ホンダが軽トラ市場から撤退! それでも「無敵車」軽トラに需要があり続ける理由とは

やっぱり特殊なクルマ? 「スーパーキャリイ」に乗って感じたこととは

 ホンダの撤退により、軽トラック市場はスズキとダイハツの2強体制が明確になります。モデル別でみると、スズキには「キャリイ」というベストセラー軽トラックがあります。1961年に発売された初代を含め、初期のモデルは「スズライトキャリイ」という車名で販売されていました。

 軽トラック市場で「キャリイ」のシェアは直近5年では約30%から約35%で推移。駆動方式では2WDが約30%、4WDが約70%。購入者の業種別構成比では、農林水産業と総合建設業が約50%を占めています。

スズキ「スーパーキャリイ」
スズキ「スーパーキャリイ」

 そうしたなか、派生車種の「スーパーキャリイ」は2018年に発売されました。コンセプトは「ゆったりキャビン」です。ヘッドレスト一体式シートの後方に、奥行250mm×幅1235mm×高さ920mmのスペースがあり、衣服、食品、書類などを置くことができます。

 このシートバックスペースがあることで、運転席のシートは前後180mmもスライドでき、ドライバーにとっては軽乗用車に乗っているような開放感があります。ボディ寸法は、全長3395mm×全幅1475mm×全高1885mmで、キャリイと比べてハイルーフ化されています。
 
 では、走りはどうでしょうか? 今回は空荷での走行としクルマ本来の特性を感じてみました。

 軽トラックは車両重量が軽いのにも関わらず、最大350kgを積載しても操縦安定性と乗り心地を維持する必要があるため、空荷の状態では軽乗用車とは異質の感じを持つものが多いです。
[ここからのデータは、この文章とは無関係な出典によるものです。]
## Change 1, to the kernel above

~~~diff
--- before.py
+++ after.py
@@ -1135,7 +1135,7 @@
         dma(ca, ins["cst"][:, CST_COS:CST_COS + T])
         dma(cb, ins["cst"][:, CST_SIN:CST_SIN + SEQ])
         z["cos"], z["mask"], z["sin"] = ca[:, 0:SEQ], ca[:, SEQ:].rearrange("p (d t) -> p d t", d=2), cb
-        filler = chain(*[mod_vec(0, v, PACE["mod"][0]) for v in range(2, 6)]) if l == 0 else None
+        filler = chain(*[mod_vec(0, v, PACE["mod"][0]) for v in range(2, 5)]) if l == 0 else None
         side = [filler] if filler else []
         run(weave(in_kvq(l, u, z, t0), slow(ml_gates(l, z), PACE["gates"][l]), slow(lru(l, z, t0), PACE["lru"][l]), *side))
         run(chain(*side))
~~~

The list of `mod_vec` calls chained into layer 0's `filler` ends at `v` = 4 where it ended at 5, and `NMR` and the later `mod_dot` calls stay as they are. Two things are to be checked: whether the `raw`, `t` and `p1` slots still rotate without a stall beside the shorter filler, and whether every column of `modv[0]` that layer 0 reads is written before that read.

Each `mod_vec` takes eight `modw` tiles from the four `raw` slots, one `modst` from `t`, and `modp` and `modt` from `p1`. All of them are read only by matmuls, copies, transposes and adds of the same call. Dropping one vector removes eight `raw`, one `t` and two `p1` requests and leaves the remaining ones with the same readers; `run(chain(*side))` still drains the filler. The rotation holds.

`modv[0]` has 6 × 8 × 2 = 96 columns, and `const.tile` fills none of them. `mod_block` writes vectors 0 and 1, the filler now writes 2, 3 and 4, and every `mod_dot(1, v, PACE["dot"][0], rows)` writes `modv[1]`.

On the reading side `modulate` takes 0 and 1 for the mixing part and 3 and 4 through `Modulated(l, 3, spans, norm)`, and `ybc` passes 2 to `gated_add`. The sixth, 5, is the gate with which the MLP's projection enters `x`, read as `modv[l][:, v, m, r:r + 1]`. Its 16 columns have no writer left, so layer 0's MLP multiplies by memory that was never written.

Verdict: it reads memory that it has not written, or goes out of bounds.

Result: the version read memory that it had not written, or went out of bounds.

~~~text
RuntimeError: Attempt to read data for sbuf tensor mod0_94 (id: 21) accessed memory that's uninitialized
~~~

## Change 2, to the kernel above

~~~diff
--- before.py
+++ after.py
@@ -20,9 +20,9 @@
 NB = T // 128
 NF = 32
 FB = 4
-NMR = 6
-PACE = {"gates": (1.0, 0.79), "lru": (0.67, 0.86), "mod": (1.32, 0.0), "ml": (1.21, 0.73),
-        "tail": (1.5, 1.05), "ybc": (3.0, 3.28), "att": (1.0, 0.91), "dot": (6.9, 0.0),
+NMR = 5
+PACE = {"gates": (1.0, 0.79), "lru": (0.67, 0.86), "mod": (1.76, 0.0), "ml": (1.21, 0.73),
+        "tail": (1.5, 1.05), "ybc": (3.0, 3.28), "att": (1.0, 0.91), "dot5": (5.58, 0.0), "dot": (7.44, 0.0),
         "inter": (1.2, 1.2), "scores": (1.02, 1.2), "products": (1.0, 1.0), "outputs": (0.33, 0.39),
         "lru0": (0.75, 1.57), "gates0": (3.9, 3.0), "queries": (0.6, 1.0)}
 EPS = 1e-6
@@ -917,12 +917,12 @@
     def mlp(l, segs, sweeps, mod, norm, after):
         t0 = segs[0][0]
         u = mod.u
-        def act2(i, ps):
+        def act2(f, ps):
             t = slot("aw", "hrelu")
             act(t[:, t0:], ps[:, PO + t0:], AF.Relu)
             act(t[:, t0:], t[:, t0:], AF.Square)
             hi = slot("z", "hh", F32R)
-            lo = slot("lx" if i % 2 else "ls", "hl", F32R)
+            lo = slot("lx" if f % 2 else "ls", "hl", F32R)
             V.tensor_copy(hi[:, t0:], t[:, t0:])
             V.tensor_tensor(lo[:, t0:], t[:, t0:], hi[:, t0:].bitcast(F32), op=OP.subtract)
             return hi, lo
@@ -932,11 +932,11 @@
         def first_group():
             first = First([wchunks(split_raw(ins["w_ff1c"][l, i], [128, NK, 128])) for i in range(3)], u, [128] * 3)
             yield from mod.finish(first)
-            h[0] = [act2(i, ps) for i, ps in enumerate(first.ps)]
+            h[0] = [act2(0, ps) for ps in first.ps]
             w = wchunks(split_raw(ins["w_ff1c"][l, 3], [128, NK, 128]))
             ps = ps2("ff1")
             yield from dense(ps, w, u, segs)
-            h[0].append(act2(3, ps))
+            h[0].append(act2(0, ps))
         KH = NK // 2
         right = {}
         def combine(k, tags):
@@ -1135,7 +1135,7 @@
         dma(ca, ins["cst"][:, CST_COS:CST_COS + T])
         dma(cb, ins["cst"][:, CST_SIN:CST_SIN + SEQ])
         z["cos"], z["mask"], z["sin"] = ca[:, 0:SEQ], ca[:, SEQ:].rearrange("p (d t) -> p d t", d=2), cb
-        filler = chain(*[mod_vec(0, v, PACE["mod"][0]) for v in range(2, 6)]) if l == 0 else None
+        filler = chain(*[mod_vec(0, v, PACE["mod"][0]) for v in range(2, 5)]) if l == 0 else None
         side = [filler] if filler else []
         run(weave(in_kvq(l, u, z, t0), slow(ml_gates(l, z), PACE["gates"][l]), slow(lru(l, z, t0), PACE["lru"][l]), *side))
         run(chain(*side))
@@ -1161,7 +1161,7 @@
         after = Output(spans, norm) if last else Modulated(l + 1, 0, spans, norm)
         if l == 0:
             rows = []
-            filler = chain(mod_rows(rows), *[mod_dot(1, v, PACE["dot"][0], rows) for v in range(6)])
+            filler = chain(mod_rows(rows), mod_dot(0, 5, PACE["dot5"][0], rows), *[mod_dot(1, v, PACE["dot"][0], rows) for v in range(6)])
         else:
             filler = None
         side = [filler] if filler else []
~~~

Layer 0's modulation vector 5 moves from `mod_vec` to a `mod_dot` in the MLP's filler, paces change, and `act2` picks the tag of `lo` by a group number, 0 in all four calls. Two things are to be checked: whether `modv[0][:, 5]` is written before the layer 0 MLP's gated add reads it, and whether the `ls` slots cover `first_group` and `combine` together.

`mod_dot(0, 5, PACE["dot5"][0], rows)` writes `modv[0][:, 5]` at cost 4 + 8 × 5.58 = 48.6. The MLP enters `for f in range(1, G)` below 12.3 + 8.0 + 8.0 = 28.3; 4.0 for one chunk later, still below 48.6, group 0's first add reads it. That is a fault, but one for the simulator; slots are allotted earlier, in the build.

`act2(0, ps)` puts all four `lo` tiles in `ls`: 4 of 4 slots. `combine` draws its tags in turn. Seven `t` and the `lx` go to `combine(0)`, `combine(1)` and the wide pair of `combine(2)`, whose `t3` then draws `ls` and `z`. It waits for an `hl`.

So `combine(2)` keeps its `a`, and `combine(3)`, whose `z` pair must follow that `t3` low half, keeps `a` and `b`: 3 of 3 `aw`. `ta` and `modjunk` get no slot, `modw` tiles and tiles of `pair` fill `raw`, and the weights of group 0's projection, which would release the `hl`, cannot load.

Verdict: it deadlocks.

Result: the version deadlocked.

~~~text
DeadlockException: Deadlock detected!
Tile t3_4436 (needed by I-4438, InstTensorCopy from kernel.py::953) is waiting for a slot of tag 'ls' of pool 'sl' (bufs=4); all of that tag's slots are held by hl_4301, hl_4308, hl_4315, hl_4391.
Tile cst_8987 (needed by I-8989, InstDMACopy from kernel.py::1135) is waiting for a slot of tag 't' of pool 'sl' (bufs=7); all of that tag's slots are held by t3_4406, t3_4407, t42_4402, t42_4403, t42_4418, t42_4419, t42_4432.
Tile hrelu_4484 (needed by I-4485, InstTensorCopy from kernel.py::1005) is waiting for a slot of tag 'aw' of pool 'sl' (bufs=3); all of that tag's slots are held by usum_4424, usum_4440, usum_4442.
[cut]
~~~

 そのうえで、「スーパーキャリイ」の乗り心地は、筆者の想定よりはヒョコヒョコしておらず、路面からの突き上げも強過ぎるとか、とげがあるような唐突さはありません。

 エンジンについてですが、想定以上にトルクがあって使いやすいという印象です。試乗車は2WDの5速MT。空荷では2速発進が楽にでき、常用走行域である時速40kmから50kmでは4速をホールドし、交差点で減速して曲がる際は3速で十分です。

 ハンドリングは、操舵角度がある程度深くなると、スゥーッと内側へ自然に回り込むような感覚です。MTの軽トラックを運転している人の多くは、左手がシフトノブに触れている時間が長く、右手だけでハンドルを切っている印象がありますが、このハンドリングのセッティングだと、まさにそうしたドライビングスタイルにぴったりだと思えます。

 正直なところ、このドライビングスタイルでは、走行中の疲れが少ないように感じました。もちろん、ハンドルはできるだけ両手でしっかり握るべきなのですが、農地や建設現場といった特殊な道路においての現実的なドライビングスタイルを尊重することも必要かと思います。

 また、軽乗用車と同じく「サポカー」対応として、ステレオカメラ式の高度運転支援システムも装備しています。

 こうした「スーパーキャリイ」、さらに「キャリイ」を開発するうえで、どのような努力や苦悩があり、軽トラックは今後どのように進化していくのでしょうか。筆者は、東京モーターショー2019でスズキの開発者にインタビューして、詳しい話を聞きたいと思います。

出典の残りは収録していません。